CosmosDB Data Models & Partioning

Posted by on Mon, Nov 28, 2022

A little bit of thought and effort up front can save you a lot of hassel later.

The importance of data models

Every document in CosmosDB is required to have two properties: an id and a partition key of your choosing. Usually, defining the id property is a simple task… it is the order number or a generated unqiue identifier (UUID/GUID). However, choosing a partition key is often a lot harder.

Partition keys are how CosmosDB gains the ability to scale to massive amounts of data while still being blazingly fast at retrieving specific documents (point reads). A well choosen partition key balances between speed of access and your ability to scale nearly infintely. If you choose too narrow of a partition key, then you can have ‘hot partition’ issues where the individual logical partition becomes your bottleneck, even if you have plenty of capacity. This is like having a room with 10 doors, but almost everyone is trying to leave through one door at the same time… you can’t all fit so you must take turns which slows everything down. Also, an individual partition key is limited to just 20GB of data.

Importantly, the id and partition key properties must be defined at that moment you create your collection. If you choose the wrong property on your document when getting started, then you will need to create an entirely new collection using a new property for the partition key and then migrate your data to the new collection.

With so much riding on choosing the right value for your property key, you will most certainly not have all of the information you need when getting started and will make a mistake. However, if you plan for this possibility up-front you can help mitigate potential issues down the road.

The scenario

You are modeling the online orders for a pizza chain to be stored in CosmosDB. After some initial discussion, you decided that your are going to use the name of the city as the partition key so your data model looks something like this:

 1public class Order
 2{
 3	// Unique id assigned to the order
 4	public int Id { get; set; }
 5
 6	// the city the store is located in
 7	public string City { get; set; }
 8
 9	// other properties for the order like Total, DateOrdered, etc.
10}

Initially, this model served you quite well. You did so well in fact, that after several months you start to offer franchise opportunities. After expanding into a few different states, you suddenly run into the situation where you have a duplicate city name (which is actually quite common; see Rochester or Springfield).

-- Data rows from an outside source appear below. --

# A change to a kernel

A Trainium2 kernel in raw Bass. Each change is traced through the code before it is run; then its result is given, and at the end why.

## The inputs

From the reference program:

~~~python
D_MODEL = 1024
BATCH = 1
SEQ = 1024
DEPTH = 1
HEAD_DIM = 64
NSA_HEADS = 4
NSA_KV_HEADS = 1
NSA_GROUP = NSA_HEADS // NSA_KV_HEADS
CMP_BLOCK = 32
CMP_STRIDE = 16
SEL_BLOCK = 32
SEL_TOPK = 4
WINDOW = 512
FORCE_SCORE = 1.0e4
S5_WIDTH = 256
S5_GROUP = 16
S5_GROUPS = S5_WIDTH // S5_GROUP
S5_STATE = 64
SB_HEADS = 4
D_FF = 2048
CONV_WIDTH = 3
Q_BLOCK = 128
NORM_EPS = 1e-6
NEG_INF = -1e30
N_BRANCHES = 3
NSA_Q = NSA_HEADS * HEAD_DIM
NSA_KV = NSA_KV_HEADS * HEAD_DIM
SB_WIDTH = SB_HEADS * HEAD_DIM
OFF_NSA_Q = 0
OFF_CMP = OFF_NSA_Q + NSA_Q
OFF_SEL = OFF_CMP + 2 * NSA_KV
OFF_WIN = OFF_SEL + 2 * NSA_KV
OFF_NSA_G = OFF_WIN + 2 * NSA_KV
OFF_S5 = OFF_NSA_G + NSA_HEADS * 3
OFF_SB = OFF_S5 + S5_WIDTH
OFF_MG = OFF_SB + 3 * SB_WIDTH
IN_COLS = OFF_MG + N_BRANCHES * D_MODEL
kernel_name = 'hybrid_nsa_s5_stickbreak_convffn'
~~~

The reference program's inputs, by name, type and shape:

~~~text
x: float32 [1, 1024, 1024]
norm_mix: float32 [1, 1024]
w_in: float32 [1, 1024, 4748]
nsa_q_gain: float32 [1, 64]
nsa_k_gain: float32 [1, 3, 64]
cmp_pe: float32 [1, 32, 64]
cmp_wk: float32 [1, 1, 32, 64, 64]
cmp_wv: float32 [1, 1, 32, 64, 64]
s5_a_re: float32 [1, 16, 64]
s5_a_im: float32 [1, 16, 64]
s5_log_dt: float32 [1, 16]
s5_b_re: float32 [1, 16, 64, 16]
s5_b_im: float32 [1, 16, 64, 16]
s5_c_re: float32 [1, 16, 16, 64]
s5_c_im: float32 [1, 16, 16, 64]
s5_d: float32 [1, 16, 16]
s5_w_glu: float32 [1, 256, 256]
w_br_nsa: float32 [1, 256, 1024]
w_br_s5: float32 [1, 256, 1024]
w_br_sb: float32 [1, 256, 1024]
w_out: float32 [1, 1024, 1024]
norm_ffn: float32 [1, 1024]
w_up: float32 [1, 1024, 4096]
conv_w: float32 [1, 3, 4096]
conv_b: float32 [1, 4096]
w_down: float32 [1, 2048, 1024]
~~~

Because of the data model defined above, you now have no choice but to create a new collection that uses a different property for the partition key so that you no longer have a collision on the city property. But what should we use?

Future proofing the data model

A best practice for creating a CosmosDB data model is to use a property that wraps one or more of the properties in your data model as the partition the partition key. By using a wrapper peroperty, you give yourself the ability to adjust the partition key at any time, in place, without having to migrate your data to a new container (possibly resulting in downtime for the migration).

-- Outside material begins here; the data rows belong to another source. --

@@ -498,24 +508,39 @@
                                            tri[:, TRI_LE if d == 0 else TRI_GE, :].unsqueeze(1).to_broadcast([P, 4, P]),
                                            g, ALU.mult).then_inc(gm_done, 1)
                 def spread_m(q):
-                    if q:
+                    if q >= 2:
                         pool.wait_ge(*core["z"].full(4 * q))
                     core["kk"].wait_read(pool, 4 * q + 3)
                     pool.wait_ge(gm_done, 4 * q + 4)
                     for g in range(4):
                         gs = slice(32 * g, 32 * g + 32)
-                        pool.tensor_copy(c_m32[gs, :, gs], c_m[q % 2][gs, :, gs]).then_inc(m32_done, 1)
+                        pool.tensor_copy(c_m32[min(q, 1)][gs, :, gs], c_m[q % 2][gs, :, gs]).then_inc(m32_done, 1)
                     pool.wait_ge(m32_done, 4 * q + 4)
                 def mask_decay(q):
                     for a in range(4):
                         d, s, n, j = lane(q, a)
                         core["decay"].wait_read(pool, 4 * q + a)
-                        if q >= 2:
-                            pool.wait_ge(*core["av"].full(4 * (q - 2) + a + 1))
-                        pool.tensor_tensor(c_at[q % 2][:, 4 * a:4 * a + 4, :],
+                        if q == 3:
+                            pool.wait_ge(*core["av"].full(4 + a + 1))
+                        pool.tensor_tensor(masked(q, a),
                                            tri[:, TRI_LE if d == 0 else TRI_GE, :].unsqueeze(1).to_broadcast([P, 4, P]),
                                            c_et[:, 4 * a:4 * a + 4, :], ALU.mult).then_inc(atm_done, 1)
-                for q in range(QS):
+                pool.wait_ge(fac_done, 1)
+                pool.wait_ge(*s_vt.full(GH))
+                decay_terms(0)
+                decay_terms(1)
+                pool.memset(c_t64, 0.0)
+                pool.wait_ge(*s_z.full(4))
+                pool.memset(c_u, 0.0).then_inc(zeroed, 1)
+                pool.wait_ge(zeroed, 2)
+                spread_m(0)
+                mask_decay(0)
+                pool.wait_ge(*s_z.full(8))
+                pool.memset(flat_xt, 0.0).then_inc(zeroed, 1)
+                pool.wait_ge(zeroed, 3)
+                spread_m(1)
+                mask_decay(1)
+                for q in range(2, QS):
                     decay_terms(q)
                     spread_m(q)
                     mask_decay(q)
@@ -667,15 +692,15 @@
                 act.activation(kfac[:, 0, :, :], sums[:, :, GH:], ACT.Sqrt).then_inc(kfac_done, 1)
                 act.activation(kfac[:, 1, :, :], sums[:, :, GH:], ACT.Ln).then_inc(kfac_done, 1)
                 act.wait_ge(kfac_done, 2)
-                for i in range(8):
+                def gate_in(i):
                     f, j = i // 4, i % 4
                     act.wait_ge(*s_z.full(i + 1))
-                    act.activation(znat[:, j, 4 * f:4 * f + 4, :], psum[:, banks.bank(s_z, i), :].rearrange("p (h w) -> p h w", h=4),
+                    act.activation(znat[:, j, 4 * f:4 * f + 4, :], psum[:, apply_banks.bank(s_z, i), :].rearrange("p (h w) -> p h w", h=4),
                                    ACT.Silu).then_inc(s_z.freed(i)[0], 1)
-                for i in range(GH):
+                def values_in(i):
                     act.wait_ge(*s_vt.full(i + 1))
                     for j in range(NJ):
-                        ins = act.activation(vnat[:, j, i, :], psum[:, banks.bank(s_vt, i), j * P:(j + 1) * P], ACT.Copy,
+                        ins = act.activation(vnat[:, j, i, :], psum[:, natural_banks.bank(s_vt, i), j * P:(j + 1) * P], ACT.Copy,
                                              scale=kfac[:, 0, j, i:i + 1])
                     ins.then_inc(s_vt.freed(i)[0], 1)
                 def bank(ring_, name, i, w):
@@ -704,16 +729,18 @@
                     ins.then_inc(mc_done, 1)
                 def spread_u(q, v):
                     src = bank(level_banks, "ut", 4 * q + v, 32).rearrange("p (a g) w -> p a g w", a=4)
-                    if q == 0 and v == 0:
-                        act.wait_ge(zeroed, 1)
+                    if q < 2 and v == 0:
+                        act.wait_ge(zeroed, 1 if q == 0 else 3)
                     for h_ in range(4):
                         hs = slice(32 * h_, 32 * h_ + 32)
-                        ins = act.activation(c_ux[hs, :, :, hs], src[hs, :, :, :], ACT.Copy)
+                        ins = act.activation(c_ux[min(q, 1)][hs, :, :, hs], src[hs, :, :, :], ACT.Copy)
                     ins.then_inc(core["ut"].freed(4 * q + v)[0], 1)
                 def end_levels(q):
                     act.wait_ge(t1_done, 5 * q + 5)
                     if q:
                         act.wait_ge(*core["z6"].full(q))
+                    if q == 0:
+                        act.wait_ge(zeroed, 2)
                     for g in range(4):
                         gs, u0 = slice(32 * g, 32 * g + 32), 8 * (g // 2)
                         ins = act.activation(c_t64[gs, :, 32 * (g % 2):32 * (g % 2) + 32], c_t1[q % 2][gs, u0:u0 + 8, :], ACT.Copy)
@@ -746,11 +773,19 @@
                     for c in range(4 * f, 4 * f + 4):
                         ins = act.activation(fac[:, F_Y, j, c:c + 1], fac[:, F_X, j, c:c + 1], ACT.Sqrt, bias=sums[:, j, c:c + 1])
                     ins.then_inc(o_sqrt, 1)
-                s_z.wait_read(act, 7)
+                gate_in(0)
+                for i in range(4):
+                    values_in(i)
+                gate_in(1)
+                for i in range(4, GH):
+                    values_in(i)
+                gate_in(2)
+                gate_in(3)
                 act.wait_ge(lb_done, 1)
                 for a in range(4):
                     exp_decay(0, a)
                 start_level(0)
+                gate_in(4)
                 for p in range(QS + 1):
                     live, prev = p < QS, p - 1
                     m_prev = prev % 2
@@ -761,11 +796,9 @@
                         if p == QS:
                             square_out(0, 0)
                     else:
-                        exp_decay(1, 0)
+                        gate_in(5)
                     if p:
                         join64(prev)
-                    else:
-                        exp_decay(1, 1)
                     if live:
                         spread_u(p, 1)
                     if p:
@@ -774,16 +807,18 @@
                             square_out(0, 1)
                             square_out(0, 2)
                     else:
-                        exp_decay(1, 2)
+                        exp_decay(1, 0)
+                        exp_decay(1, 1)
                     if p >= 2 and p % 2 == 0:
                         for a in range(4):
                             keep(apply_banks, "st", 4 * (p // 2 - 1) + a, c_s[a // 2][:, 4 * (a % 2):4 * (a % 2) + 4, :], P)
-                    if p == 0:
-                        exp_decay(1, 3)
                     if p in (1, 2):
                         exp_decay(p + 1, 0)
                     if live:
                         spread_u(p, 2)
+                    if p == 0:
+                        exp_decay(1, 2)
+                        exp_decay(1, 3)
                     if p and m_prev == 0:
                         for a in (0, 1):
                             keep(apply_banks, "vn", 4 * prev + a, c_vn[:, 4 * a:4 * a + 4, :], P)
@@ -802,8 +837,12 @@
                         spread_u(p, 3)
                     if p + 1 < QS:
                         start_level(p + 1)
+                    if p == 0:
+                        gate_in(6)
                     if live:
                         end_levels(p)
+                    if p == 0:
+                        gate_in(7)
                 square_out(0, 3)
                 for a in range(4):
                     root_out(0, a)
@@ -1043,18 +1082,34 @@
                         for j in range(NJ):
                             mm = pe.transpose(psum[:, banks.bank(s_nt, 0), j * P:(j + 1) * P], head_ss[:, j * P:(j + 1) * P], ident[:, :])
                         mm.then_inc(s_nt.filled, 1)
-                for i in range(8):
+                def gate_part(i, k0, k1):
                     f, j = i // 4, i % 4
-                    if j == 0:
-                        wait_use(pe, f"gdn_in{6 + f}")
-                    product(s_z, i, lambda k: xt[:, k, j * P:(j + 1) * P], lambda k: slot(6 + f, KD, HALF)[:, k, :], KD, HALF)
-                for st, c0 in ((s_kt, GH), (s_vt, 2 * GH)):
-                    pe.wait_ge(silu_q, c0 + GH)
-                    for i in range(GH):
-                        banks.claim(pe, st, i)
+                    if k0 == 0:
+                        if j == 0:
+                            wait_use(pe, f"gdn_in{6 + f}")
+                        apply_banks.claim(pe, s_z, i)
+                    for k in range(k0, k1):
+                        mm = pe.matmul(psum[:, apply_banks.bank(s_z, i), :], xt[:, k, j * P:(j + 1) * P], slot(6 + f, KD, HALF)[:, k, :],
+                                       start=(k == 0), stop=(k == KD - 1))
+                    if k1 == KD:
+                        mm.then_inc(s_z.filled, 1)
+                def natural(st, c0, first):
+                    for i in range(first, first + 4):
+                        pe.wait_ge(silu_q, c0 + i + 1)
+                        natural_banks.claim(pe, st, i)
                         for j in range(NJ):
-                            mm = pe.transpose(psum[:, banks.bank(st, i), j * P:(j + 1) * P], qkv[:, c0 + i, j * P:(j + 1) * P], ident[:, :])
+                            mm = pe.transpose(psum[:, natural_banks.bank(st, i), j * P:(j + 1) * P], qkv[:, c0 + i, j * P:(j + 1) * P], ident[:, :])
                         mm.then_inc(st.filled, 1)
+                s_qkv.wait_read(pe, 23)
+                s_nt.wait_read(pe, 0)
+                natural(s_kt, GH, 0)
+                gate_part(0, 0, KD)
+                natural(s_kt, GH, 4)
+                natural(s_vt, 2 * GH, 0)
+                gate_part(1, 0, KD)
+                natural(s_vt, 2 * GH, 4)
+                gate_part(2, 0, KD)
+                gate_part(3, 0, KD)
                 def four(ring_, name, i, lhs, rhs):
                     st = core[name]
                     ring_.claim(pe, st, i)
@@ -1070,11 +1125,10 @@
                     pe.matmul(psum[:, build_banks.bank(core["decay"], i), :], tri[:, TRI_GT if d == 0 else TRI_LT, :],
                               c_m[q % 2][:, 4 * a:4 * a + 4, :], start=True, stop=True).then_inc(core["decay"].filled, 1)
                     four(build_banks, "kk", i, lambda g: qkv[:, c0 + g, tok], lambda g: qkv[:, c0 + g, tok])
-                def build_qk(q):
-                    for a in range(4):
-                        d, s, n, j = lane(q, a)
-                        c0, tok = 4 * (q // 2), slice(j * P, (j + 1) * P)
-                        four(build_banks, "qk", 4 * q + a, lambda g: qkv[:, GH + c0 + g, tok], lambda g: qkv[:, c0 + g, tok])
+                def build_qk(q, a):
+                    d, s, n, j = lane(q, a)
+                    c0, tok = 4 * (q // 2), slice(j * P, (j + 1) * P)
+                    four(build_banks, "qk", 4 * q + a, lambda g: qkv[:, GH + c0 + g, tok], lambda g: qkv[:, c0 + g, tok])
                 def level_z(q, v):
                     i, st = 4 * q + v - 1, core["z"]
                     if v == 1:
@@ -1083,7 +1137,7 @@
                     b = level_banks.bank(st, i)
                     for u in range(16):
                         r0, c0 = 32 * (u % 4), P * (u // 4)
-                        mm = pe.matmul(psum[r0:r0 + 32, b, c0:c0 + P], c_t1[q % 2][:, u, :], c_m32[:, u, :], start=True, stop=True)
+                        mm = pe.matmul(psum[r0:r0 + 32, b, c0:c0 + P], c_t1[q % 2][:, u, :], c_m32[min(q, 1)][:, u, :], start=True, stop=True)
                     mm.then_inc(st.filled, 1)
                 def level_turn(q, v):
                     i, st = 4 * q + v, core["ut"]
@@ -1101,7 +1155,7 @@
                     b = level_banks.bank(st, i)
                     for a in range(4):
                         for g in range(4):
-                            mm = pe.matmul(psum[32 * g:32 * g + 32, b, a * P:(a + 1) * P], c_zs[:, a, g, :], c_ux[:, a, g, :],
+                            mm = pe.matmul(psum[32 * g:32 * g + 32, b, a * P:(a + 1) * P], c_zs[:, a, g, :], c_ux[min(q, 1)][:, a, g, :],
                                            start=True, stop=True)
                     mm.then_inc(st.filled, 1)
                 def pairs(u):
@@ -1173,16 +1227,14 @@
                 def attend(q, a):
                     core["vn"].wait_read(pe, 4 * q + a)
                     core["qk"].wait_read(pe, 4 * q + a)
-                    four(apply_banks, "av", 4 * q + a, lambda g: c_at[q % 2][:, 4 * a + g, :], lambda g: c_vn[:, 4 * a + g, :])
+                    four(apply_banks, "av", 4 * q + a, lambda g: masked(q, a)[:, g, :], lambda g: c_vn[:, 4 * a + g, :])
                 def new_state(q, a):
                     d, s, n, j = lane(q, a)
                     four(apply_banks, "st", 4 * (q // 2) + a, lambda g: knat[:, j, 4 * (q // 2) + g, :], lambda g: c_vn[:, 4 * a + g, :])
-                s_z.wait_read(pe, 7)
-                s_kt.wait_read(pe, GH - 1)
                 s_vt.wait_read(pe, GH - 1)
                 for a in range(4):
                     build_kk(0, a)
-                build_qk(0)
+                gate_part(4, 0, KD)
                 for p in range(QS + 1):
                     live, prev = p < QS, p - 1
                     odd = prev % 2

For eaxmple, if we had defined our intial data model like this:

 1public class Order
 2{
 3	// Unique id assigned to the order
 4	public int Id { get; set; }
 5
 6	// partition key that wraps one or more properties
 7	public string PartitionKey { get { return City; } }
 8
 9	// the city the store is located in
10	public string City { get; set; }
11
12	// other properties for the order like Total, DateOrdered, etc.
13}

Then we could easily update the PartitionKey property to use a different value without having to create a new collection and migrate our data. The migration can happen in place with now downtime.

Fo example, we could update the partition key property as follows:

1public string PartitionKey { get { return $"{City}_{State}"; } }

This update to the data model would expand the range of key values from just cities to the combination of cities and states, allowing for way more partitions. This also has the advantage of keeping the partition key easy to remember (you will almost always know the city and state for a given store/order) which allows you to limit the number of cross-partition queries that you run keeping your costs lower.